Related to Figure 5
a. Barplot of feature importance scores calculated using recursive feature selection method for predicting gene expression levels, shows that 8 out of 10 features scored as important ranked by high to low. Pink indicates 1D features, while blue indicates 3D variables. Light blue color indicates the features that were not selected for model training. For further details see also Supplementary Table 6.
b. Spearman correlation values between each of the 10 variables considered for our 3D model with gene expression levels (left) and differential expression levels (right). For each feature the dots represent the minimum, mean and maximum correlation score from 4 tested cell lines (ESC, TSC, XEN and EPISC) (left) or from 6 differential analysis pairs (right). For further details see also Supplementary Table 6.
c. Area Under Curve (AUC) scores and Spearman Correlation scores generated for predicting classification of gene expression (top 10% high vs low expressing genes, left graph) and absolute levels (right graph) in ESC or TSC cells using each of our 3D-HiChAT, Promoter-1D and Linear-1D models across various distances from the TSS (5kb-100kb). Each dot represents the average score across all 20 chromosomes using the LOCO approach, while error bars show standard deviation. See also Extended Data Figure 5 for the rest of the cell lines and comparisons. For further details see also Supplementary Table 6.
d. Plots showing AUC and Sperman correlation scores for predicting classification of gene expression (top 10% high vs low expressing genes, left graph) and absolute levels (right graph) using 3D-HiChAT model (Trained in TSCs) in various lineages including mouse lineages: TSCs, ESCs, XEN, EpiSCs and MEFs42 and published data from human lineages: Naïve T cells, T-Helper 17 Cells (Th17), and T regulatory cells (Tregs)151,152.
e. Area Under Curve (AUC) scores and Spearman Correlation scores generated for predicting differential expression classification (top 10% up or downregulated, left) and fold change expression (right) between XEN and ESCs using each of 3D-HiChAT, Promoter-1D and Linear-1D models across various distances from the TSS (5kb-100kb). Each dot represents the average score across all 20 chromosomes using the LOCO approach, while error bars show standard deviation. For further details see also Supplementary Table 6.
f. Ranked perturbation scores (%) as predicted by in silico perturbations of ~46K E-P pairs in ESC, ~46.7K in TSC and ~53.1K in XEN using the 3D-HiChAT model. The dotted horizontal lines indicate the selected cut-offs for impactful or not perturbations, defined as the points on the curves where the slope of the tangent is >1 (blue) or <−1 (red). The latter represent putative functional enhancer-promoter pairs, since in silico perturbation of the enahcers results in reduced predicted gene expression levels.

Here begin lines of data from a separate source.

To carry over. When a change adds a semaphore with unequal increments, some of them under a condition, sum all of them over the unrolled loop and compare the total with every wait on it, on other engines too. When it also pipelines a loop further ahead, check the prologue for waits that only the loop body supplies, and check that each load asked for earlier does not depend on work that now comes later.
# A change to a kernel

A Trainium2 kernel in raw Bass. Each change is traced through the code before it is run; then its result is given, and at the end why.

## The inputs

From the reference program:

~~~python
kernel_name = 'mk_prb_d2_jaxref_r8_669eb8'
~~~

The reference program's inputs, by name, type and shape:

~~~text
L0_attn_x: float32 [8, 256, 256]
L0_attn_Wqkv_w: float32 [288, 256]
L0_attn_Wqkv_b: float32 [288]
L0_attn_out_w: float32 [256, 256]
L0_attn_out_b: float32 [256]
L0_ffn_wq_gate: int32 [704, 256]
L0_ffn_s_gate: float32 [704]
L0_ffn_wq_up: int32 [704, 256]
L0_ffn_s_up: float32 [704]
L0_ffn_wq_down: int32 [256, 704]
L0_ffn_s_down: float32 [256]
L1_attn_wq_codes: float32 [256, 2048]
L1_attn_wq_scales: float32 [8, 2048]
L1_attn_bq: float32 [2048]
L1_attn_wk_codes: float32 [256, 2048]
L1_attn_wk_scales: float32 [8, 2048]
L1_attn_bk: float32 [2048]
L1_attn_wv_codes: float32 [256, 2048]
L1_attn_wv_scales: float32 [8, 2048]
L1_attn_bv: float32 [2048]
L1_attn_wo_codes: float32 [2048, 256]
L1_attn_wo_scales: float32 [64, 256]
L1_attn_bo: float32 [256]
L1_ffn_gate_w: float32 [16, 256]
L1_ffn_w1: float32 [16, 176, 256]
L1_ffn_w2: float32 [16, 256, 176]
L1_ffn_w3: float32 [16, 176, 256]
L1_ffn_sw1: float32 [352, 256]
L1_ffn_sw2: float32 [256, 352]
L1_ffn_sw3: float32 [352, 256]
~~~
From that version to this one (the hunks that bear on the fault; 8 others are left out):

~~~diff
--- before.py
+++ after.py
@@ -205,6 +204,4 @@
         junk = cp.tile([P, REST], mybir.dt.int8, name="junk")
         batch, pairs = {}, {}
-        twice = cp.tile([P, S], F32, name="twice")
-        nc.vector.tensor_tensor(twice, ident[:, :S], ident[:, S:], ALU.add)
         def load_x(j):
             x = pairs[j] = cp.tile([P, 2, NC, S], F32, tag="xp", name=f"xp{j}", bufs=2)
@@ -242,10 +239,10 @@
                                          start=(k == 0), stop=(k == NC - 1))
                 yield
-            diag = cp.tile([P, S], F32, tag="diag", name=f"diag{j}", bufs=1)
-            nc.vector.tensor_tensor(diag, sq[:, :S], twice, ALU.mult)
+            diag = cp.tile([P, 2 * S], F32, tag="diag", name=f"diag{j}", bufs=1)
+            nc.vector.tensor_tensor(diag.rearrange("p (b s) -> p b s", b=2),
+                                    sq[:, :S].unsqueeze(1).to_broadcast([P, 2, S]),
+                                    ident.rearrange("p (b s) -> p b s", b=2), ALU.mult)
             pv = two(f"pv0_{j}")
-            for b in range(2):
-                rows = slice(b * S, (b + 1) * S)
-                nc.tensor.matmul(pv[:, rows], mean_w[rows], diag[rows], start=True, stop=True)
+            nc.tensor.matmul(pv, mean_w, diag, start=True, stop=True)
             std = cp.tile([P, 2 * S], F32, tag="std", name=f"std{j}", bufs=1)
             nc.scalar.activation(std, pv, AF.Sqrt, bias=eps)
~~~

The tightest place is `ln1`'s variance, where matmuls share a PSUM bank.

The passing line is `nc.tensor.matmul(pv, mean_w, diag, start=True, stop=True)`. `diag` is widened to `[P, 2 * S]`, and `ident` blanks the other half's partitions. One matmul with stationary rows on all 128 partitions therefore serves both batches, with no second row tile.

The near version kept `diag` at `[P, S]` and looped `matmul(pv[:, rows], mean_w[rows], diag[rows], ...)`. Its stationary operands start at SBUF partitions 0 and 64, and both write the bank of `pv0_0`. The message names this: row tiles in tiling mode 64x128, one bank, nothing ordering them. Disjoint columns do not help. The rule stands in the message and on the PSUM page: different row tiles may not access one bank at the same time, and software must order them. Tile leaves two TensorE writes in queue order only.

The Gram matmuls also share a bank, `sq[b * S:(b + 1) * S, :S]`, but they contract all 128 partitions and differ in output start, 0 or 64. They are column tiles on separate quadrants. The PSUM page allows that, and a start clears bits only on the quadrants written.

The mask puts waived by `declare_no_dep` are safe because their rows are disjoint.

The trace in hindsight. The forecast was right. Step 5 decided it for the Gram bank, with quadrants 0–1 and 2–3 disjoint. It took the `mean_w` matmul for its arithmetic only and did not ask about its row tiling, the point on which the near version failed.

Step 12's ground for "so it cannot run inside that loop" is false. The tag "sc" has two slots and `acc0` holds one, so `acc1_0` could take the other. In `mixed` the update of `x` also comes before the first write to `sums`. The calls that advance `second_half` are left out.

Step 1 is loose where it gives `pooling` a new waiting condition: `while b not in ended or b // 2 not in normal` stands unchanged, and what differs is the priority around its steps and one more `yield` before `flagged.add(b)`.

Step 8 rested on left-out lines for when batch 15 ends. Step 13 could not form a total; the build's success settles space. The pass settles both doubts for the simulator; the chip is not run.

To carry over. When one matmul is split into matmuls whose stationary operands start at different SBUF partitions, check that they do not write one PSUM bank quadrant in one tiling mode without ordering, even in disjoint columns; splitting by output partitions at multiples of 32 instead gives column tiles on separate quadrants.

g. Scatterplot comparing for each anchor the predicted perturbation scores from our 3D-HiChAT model with the respective ABC scores. The R Spearman correlation value is shown on the top.

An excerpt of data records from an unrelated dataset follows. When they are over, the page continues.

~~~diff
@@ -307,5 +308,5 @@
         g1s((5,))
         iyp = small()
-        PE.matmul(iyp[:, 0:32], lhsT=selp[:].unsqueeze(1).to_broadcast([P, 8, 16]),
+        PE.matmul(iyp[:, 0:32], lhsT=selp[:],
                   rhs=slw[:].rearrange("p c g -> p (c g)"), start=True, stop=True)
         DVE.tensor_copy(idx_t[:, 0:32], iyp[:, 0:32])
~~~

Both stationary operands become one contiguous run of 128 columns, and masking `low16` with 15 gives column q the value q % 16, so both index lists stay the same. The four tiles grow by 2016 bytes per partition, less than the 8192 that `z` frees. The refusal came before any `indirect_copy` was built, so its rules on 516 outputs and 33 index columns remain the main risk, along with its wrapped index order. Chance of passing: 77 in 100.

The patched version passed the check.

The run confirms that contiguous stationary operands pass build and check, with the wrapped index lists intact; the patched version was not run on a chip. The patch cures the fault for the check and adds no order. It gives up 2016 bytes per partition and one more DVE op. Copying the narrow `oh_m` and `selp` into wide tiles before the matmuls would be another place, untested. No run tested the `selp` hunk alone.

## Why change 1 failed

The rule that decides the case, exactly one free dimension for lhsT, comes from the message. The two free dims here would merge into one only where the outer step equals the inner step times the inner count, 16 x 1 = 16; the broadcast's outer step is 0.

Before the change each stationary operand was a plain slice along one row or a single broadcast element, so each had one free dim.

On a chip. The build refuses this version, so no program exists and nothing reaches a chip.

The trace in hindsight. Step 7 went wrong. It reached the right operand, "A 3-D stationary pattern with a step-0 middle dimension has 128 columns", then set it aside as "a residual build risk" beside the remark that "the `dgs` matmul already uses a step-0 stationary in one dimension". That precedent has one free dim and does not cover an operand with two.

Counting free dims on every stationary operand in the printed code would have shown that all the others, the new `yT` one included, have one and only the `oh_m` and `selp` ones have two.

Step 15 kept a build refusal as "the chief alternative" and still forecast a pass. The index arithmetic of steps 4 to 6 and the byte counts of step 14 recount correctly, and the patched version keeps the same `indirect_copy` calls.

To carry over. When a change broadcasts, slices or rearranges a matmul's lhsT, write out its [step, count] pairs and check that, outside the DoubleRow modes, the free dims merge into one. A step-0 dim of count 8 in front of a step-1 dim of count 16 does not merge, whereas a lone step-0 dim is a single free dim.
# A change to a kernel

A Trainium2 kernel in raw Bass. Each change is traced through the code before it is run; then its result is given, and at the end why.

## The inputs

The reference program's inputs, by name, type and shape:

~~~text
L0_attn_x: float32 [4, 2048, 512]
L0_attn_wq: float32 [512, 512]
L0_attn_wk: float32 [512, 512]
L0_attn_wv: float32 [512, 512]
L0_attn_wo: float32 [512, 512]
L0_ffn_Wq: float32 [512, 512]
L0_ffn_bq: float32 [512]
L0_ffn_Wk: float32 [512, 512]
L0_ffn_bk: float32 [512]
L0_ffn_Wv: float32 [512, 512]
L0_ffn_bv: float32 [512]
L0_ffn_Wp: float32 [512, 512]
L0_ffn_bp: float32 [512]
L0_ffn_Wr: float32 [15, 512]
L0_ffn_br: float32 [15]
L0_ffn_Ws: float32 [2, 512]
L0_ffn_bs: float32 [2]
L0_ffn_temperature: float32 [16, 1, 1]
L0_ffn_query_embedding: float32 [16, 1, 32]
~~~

h. Boxplots showing that enhancers with high 3D-HiChAT-predicted perturbation scores and low ABC scores (red) are significantly more distal to their target genes (loop size) than those with concordant high scores in both models (blue) (left plot). Similarly, comparison of all enhancers/anchors with either high 3D-HiChAT predicted perturbation scores (perturbation <−10%, red) or high ABC scores (ABC>0.7), show that 3D-HiChAT predicts potentially functional enhancers at larger distances (right plot). n, indicates the number of anchors used for each comparison. Asterisk indicates significance, p-val<0.001
Note: all statistics are provided in Supplementary Table 9.